For steering the project, e.g., by deciding to release a current software version or to wait and rework
parts of the software, project managers need 1. a quality evaluation framework that defines
what data to collect and convert into meaningful numbers on a higher level; 2. an approach to check
data for validity on all levels; 3. an approach to predict the quality of future products with feedback
on the likely accuracy of the prediction result.
In this work we focus on absence of defects as the major quality criterion of a software product,
where defects are deviations from requirements that need to be repaired. The focus on defect
counting and defect prediction are particularly important as defects decease value for users, and
other quality criteria (e.g. reliability, security, maintainability, usability) can be formulated as
requirements and thus defects can also cover these criteria. Hence, the terms of quality evaluation in
our context is focus on counting defects and collect data that is related to quality improvement (e.g.,
development processes that related to defect removal activities). While quality prediction consists
of collecting historical data from project data sources to construct prediction models that can be
used to estimate number of defects or defective work products prior to release.
Unfortunately, while there are quality evaluation frameworks in traditional software metrics, to our
knowledge there is no appropriate framework available that can be calibrated to modern DSD
environments such as Open Source Software (OSS) environments. Moreover, our systematical
literature review found that prediction models in distributed development settings have to cope with
the following limitations such as a) unsystematic quality prediction planning, b) models based on
product metrics alone shown sufficient accuracy but poor reliability in particular for projects with short development cycle such as in many OSS projects c) insufficient quality of collected data
originated from heterogeneous project data sources.

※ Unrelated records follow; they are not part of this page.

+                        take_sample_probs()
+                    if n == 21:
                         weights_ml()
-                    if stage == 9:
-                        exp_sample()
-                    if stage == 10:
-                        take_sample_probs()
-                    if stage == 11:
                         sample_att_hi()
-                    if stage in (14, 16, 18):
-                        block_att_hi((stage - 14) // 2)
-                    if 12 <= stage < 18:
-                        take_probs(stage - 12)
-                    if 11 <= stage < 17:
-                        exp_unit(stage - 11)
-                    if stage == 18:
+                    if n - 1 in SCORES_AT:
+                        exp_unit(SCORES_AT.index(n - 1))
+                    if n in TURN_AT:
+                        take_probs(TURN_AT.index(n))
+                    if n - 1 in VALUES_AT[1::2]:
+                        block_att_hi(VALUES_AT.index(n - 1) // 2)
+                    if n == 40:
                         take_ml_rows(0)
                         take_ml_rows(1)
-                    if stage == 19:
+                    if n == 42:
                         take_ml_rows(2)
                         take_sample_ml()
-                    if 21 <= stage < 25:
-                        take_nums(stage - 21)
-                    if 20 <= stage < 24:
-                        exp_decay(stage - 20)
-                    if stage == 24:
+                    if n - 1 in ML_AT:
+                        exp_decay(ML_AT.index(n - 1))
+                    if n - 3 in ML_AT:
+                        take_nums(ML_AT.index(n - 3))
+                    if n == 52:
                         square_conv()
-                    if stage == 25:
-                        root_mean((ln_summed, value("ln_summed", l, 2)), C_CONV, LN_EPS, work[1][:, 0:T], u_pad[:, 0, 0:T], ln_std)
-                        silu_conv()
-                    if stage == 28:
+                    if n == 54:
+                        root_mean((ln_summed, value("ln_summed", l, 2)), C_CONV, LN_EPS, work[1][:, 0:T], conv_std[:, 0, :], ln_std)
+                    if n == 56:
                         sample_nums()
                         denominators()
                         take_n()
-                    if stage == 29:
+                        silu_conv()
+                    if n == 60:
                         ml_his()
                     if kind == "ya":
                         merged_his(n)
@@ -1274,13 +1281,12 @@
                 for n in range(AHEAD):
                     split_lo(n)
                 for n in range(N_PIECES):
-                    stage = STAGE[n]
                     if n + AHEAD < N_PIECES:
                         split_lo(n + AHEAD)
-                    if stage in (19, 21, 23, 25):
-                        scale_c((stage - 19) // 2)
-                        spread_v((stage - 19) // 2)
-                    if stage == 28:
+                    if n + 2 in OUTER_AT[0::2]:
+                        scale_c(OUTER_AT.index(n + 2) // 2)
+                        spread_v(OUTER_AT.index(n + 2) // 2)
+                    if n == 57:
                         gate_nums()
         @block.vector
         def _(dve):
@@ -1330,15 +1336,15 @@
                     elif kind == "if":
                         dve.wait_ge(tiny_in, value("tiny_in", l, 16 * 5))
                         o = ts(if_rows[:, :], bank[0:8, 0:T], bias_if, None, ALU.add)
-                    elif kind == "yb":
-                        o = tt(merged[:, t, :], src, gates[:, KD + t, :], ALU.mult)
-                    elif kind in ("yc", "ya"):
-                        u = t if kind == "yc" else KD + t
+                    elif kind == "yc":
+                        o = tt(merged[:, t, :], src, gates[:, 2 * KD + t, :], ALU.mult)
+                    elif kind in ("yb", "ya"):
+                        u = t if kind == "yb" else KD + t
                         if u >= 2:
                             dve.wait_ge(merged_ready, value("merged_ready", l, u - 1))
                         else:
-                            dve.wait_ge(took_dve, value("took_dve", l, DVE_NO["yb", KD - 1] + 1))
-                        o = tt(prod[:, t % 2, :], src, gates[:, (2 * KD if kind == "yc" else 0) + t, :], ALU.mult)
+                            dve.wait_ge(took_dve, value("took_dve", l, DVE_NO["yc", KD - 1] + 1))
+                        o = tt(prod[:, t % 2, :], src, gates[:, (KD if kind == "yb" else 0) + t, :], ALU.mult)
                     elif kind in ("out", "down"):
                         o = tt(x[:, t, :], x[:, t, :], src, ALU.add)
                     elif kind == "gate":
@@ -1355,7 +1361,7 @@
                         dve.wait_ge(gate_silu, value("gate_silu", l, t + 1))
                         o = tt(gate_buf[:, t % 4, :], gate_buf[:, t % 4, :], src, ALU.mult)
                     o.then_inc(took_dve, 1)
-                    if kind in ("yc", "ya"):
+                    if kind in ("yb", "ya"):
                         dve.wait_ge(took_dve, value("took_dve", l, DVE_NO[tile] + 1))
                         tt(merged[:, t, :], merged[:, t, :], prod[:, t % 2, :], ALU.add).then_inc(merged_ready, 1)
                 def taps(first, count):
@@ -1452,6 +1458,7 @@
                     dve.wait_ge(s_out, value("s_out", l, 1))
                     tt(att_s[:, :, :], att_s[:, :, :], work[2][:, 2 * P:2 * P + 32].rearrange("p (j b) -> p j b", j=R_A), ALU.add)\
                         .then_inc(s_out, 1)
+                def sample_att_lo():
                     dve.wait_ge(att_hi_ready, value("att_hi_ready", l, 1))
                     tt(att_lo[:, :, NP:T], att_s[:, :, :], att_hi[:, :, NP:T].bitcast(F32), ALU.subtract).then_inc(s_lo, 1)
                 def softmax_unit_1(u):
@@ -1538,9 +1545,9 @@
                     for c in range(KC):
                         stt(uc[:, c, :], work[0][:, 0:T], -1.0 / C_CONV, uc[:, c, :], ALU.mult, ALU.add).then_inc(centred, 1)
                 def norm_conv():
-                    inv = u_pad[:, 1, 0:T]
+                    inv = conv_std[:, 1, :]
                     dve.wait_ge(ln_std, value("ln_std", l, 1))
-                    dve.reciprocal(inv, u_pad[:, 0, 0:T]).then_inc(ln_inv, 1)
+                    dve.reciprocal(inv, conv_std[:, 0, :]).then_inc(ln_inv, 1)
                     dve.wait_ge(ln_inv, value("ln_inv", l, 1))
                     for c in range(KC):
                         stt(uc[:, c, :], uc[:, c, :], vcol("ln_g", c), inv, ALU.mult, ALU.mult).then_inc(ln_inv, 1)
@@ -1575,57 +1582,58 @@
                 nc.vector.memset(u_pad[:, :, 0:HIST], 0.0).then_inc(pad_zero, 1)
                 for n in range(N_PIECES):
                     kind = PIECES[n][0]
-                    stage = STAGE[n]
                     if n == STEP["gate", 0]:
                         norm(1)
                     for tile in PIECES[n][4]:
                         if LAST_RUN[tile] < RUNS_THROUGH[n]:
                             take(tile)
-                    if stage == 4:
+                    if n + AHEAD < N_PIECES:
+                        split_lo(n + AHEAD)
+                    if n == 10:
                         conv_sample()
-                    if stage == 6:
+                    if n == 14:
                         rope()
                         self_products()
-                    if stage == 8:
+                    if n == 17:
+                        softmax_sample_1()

Key research questions of this thesis are a) to investigate for large OSS projects the most important
development artifact and process attributes that can indicate software product quality for project
progress evaluation and b) to investigate the accuracy and reliability of advanced models for
objective quality prediction in the context of DSD projects.
Main research contributions of this work are:
1. Process quality metrics, so-called project "health indicators", which capture correlated
development activities in product quality improvement, and propose ways to evaluate such
"health indicators" in DSD projects.
2. Quality indicators for software products that provide a range for the likely value of the indicators
rather than a fixed value without indication of data volatility.
3. Research roadmap for software defect prediction based on systematical literature review
4. Structured framework for quality prediction in distributed software development settings
5. Improved quality prediction methods based on product and process metrics that can be collected
from heterogeneous project repositories (e.g. issue tracker, source code management tool).
6. Empirical evaluation in a range of real-world distributed software engineering environments:
case studies from different contexts OSS projects.
The general approach is based on the following assumption: in a sufficiently stable process context
a sequence of observations on product quality and context parameters allow a) identifying
significant context parameters and b) prediction of product quality at a point in time based on the
measured context parameters. We use this approach in the context of DSD (OSS) projects; however,
there are many other potential application areas such as quality evaluation and prediction for
operational software systems.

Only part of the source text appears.